As of early July 2026, Ramaphosa's second term faces three simultaneous pressures.

The Phala Phala scandal: around US$580,000 was stolen from Ramaphosa's Phala Phala game farm in Limpopo in 2020, and the theft was allegedly concealed from authorities. South Africa's Constitutional Court ruled in May 2026 that South Africa's Parliament must convene an impeachment committee under Section 89 of the constitution. Ramaphosa has filed for judicial review to delay the process. The Economic Freedom Fighters (EFF) leads the impeachment charge; the DA, which relies on Ramaphosa to hold the GNU together, has been more cautious about pushing it forward.

GNU coalition stress: in June 2026 the DA's new leader Geordin Hill-Lewis formally asked Ramaphosa to demote agriculture minister John Steenhuisen and reshuffle its entire cabinet slate, raising the constitutional question of whether a coalition partner can direct presidential appointments (see [DA reshuffle demand tests who really controls Ramaphosa's cabinet](/en/n/south-africa-gnu-cabinet-reshuffle)). The Presidency said Ramaphosa was positively considering the request; the ANC objected that the slate had been presented as a directive.

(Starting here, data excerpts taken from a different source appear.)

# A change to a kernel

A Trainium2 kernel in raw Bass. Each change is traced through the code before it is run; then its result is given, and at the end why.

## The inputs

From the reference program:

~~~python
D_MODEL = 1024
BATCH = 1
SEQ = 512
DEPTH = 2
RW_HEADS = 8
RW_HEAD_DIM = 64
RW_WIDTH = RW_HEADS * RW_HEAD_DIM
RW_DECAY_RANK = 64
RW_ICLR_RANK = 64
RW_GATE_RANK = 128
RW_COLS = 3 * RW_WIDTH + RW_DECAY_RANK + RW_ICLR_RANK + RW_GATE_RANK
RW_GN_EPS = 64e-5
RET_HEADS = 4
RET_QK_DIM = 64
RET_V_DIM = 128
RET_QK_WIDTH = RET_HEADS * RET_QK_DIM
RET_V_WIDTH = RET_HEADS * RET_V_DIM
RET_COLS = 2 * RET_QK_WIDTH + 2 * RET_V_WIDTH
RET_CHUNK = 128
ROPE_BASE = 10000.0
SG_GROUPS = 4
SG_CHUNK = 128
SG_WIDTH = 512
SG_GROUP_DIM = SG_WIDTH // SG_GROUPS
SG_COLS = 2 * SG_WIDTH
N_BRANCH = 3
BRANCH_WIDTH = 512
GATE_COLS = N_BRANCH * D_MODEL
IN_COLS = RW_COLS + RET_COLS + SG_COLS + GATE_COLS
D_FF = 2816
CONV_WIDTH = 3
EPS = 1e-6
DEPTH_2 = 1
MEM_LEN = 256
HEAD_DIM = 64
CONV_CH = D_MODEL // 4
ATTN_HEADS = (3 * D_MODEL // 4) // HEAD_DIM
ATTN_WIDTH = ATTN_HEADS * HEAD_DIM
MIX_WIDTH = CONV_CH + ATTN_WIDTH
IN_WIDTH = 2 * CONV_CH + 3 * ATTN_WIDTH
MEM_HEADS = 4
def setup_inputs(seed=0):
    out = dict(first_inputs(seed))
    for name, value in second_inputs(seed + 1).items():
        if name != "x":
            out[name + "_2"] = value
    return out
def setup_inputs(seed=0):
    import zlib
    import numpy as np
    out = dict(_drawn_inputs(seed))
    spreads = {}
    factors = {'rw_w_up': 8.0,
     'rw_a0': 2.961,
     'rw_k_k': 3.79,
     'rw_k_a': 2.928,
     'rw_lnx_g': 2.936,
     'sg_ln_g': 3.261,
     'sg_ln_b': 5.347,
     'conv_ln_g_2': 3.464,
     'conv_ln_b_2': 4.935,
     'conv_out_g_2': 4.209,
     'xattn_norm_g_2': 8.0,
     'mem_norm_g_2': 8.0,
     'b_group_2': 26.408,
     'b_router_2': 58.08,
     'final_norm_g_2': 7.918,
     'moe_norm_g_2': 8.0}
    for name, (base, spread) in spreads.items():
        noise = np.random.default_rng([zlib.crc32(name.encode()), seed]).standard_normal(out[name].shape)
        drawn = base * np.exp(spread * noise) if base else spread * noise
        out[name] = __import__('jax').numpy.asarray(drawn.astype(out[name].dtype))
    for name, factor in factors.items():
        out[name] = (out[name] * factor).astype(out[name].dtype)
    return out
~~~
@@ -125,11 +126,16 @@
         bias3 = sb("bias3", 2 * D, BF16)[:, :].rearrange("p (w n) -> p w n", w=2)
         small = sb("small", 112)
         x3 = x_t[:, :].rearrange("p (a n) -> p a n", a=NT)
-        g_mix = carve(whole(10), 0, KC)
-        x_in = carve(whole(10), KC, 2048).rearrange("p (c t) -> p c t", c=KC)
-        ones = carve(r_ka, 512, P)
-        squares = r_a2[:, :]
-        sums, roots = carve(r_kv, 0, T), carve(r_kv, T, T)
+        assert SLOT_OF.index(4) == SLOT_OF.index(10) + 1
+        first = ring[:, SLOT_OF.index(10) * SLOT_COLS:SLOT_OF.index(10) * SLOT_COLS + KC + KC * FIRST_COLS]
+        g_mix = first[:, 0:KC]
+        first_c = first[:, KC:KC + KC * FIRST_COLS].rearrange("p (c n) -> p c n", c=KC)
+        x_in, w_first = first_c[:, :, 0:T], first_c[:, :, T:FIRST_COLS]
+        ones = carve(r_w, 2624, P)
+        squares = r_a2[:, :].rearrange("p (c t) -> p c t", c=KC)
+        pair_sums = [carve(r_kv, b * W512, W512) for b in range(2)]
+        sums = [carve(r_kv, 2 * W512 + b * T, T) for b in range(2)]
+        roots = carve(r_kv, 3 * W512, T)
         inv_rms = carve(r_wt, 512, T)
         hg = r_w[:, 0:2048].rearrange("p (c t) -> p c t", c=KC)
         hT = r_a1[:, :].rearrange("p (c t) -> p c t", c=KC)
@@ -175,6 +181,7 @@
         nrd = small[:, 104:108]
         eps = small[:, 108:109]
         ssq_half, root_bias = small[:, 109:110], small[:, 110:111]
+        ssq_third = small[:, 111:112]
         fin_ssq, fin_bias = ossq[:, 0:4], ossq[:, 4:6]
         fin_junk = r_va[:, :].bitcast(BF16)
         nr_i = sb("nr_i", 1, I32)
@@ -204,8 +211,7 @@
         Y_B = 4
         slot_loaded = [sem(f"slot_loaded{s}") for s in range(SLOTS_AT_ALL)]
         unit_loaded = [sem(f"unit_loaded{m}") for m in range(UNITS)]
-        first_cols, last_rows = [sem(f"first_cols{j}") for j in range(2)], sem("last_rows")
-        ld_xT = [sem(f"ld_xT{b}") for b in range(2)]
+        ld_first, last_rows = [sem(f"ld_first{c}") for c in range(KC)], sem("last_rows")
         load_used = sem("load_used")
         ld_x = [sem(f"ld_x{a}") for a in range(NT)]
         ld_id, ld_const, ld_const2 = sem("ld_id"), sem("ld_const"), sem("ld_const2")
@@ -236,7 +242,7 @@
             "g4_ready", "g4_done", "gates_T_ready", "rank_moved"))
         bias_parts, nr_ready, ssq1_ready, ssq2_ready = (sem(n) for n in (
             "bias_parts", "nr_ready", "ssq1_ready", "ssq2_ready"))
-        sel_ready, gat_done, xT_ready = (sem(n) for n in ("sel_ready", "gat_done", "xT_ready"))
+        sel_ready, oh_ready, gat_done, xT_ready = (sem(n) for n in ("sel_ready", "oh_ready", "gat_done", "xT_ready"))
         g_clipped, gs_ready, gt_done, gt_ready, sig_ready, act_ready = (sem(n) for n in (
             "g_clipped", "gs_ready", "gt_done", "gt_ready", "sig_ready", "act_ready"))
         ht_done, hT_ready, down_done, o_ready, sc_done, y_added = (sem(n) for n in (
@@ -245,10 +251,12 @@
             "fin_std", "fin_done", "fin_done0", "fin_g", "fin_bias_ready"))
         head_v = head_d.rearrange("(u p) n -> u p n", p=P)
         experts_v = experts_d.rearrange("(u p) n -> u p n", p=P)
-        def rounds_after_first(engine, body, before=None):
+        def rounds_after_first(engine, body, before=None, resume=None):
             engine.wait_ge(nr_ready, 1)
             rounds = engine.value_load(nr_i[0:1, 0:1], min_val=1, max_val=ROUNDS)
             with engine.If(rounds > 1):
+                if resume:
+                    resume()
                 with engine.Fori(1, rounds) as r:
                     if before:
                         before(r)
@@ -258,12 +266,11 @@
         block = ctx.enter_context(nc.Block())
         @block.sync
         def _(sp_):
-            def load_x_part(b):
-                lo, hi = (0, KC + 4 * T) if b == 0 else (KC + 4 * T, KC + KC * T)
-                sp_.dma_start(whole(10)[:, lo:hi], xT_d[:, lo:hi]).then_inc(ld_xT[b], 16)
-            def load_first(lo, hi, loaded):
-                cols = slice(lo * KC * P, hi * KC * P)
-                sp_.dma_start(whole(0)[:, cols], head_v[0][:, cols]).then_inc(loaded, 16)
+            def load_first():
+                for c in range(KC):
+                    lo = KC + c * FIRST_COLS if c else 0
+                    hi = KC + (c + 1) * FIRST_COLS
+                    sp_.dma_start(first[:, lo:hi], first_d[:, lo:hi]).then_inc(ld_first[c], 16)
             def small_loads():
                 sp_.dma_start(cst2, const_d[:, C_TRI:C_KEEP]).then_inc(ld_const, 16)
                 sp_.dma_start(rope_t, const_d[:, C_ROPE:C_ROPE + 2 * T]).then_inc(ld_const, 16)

US funding withdrawal: the Trump administration confirmed on 19 June 2026 that it is ending PEPFAR funding to South Africa, cutting roughly US$400 million per year from South Africa's HIV response and exposing more than 8 million patients to potential treatment gaps (see [US ends PEPFAR funding to South Africa, exposing 8 million HIV patients to a $400M gap](/en/n/south-africa-pepfar-phaseout)). Pretoria has not made public concessions to Washington. A June 30 national shutdown [South Africa anti-migrant marches turn violent on June 30; 25,000+ expelled, SANDF deployed to Kliptown](/en/n/south-africa-june30-shutdown-eve-jun29) over anti-migrant violence [South Africa's June 30 migrant deadline drives mass evacuations across the continent](/en/n/south-africa-xenophobia-deadline-2026) also tested South Africa's government authority, as did an ongoing graft investigation into the South African Police Service ['Cat' Matlala pleads guilty in R228m SAPS tender case, turns state witness](/en/n/south-africa-matlala-saps-graft-plea-2026).

## Relationships

The GNU depends on the DA's six portfolios; any open rupture before South Africa's November 2026 local elections would threaten Ramaphosa's parliamentary position. Within the ANC, Zuma-aligned factions remain active and the EFF as opposition presses hardest on Phala Phala. Internationally, Ramaphosa chaired the African Union in 2020 and has positioned South Africa as a non-aligned mediator, including joining the International Court of Justice case filed against Israel over Gaza. Relations with the Trump administration are strained over PEPFAR, a February 2025 US executive order accusing South Africa of anti-Afrikaner discrimination, and South Africa's continued participation in BRICS alongside Russia and China.

## What to watch

- Whether South Africa's Parliament impeachment committee produces a Section 89 finding against Ramaphosa before the November 2026 local elections.
- Whether Ramaphosa accepts, amends, or rejects the DA's proposed cabinet reshuffle, setting a precedent for GNU appointment control.
- South Africa's ability to bridge the US$400 million PEPFAR gap through the EU, Global Fund, or domestic budget reallocation.
- The November 2026 local elections as the GNU's first major democratic test and the coalition's survival indicator.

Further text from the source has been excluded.